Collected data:
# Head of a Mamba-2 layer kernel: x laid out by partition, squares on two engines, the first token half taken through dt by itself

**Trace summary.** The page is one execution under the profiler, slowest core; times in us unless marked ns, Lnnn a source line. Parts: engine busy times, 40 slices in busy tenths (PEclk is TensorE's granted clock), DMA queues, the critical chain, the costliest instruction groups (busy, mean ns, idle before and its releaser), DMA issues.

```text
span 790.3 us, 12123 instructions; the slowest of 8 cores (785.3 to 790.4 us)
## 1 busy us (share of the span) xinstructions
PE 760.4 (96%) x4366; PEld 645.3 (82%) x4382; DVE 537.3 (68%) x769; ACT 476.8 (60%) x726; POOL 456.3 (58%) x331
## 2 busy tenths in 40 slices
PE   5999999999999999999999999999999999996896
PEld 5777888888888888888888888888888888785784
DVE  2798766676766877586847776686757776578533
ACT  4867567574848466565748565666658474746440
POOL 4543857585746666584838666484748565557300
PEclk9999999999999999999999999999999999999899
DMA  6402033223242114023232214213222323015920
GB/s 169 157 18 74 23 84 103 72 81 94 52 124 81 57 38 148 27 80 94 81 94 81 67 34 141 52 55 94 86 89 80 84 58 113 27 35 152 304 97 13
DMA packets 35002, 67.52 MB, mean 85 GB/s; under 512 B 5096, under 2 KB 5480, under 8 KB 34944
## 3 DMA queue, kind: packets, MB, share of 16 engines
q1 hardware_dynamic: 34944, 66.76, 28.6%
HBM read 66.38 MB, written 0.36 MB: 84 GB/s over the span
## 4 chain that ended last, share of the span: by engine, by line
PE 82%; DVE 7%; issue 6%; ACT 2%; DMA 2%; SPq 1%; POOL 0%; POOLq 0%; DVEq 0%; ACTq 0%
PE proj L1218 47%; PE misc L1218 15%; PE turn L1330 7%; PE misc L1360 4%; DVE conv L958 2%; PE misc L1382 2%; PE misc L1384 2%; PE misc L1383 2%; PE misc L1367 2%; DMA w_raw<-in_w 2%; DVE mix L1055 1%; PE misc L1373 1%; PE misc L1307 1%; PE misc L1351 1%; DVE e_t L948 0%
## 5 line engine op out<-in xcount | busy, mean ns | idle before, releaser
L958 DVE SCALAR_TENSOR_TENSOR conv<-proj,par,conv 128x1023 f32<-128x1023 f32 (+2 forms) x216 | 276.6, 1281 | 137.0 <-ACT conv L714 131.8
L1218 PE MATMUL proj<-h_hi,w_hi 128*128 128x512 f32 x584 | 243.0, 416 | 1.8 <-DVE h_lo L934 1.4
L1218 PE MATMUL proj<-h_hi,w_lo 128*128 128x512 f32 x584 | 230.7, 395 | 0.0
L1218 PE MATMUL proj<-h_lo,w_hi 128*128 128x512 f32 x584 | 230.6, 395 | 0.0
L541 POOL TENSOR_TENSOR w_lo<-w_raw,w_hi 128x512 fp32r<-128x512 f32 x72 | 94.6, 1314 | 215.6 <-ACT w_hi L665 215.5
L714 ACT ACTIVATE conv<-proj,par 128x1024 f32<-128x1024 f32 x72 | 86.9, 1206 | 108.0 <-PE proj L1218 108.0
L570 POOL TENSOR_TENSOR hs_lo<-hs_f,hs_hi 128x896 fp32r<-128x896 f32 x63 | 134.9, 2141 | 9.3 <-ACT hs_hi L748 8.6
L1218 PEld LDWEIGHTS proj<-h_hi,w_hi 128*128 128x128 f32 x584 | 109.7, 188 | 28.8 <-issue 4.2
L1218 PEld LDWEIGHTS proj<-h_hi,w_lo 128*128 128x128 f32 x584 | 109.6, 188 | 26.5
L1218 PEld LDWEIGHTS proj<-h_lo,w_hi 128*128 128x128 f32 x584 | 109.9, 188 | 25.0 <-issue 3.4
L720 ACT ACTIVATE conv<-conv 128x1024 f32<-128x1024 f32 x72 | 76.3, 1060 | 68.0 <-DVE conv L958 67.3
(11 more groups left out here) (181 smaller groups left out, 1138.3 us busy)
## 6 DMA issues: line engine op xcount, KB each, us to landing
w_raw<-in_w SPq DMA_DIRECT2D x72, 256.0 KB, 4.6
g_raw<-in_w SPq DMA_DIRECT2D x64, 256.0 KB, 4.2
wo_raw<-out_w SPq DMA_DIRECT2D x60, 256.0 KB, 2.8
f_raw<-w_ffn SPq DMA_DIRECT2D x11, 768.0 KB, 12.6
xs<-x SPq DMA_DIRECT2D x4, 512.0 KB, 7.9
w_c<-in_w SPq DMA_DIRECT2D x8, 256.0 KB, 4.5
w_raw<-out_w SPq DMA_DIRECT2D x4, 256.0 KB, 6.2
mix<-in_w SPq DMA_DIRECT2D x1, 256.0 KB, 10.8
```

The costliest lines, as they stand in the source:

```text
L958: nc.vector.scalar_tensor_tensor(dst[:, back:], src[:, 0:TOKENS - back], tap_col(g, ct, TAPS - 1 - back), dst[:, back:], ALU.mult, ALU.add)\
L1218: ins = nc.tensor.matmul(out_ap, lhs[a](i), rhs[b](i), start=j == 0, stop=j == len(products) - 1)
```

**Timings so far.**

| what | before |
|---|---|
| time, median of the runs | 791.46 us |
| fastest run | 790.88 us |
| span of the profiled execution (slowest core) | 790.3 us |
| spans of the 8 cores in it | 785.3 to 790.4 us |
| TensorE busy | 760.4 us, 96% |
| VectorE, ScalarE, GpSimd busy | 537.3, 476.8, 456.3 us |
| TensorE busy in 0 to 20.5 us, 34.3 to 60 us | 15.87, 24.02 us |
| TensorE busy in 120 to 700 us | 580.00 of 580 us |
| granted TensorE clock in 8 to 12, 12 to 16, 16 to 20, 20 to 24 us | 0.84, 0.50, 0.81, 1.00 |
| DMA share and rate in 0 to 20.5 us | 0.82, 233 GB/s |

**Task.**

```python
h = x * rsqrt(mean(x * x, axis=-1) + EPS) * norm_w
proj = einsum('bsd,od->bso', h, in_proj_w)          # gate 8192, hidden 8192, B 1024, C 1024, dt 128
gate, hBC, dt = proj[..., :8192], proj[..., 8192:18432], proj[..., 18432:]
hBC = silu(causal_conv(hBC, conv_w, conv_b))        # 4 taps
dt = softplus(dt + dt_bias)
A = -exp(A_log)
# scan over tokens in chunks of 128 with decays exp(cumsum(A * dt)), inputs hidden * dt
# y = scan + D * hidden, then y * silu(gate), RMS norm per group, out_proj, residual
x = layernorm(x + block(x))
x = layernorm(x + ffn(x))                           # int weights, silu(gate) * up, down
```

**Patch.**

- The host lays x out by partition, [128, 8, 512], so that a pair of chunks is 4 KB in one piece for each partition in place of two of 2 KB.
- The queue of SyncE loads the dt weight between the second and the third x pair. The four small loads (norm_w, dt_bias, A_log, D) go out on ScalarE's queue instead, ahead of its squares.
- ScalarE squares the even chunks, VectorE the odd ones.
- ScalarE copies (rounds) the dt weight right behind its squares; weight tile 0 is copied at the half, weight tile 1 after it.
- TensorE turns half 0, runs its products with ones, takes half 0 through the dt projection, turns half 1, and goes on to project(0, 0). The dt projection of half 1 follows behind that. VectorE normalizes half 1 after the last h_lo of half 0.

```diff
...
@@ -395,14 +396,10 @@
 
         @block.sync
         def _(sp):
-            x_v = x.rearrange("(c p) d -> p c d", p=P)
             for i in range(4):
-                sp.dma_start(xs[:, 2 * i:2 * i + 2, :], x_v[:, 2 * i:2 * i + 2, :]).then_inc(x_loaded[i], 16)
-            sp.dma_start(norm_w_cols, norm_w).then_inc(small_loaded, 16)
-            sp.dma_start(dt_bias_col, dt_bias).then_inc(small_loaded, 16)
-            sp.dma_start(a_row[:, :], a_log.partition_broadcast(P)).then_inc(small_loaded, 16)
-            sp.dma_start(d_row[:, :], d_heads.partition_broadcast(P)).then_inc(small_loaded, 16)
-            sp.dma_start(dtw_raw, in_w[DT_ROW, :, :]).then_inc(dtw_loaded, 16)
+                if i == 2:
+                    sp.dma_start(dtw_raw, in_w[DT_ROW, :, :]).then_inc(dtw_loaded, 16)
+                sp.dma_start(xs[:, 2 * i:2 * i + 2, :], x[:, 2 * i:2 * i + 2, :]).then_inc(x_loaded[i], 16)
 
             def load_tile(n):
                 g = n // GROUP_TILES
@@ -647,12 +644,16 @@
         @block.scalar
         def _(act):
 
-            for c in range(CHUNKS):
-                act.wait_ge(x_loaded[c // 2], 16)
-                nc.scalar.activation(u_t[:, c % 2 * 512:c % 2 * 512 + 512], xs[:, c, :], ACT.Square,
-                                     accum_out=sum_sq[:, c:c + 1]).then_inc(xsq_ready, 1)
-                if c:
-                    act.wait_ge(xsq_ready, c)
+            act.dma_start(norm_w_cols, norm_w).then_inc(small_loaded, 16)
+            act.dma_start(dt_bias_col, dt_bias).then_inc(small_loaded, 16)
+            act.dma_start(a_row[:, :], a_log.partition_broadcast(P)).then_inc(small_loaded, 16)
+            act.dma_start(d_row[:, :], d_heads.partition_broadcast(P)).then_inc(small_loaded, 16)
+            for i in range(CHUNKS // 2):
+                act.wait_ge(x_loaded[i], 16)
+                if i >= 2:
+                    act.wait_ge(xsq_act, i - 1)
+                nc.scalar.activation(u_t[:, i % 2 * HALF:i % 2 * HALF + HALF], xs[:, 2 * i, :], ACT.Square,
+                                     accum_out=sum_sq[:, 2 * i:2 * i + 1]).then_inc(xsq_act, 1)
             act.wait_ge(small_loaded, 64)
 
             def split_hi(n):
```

# Exercise aim
Within the data, how many lines hold the string "slices"? Answer with the number and nothing more.

# Response box
2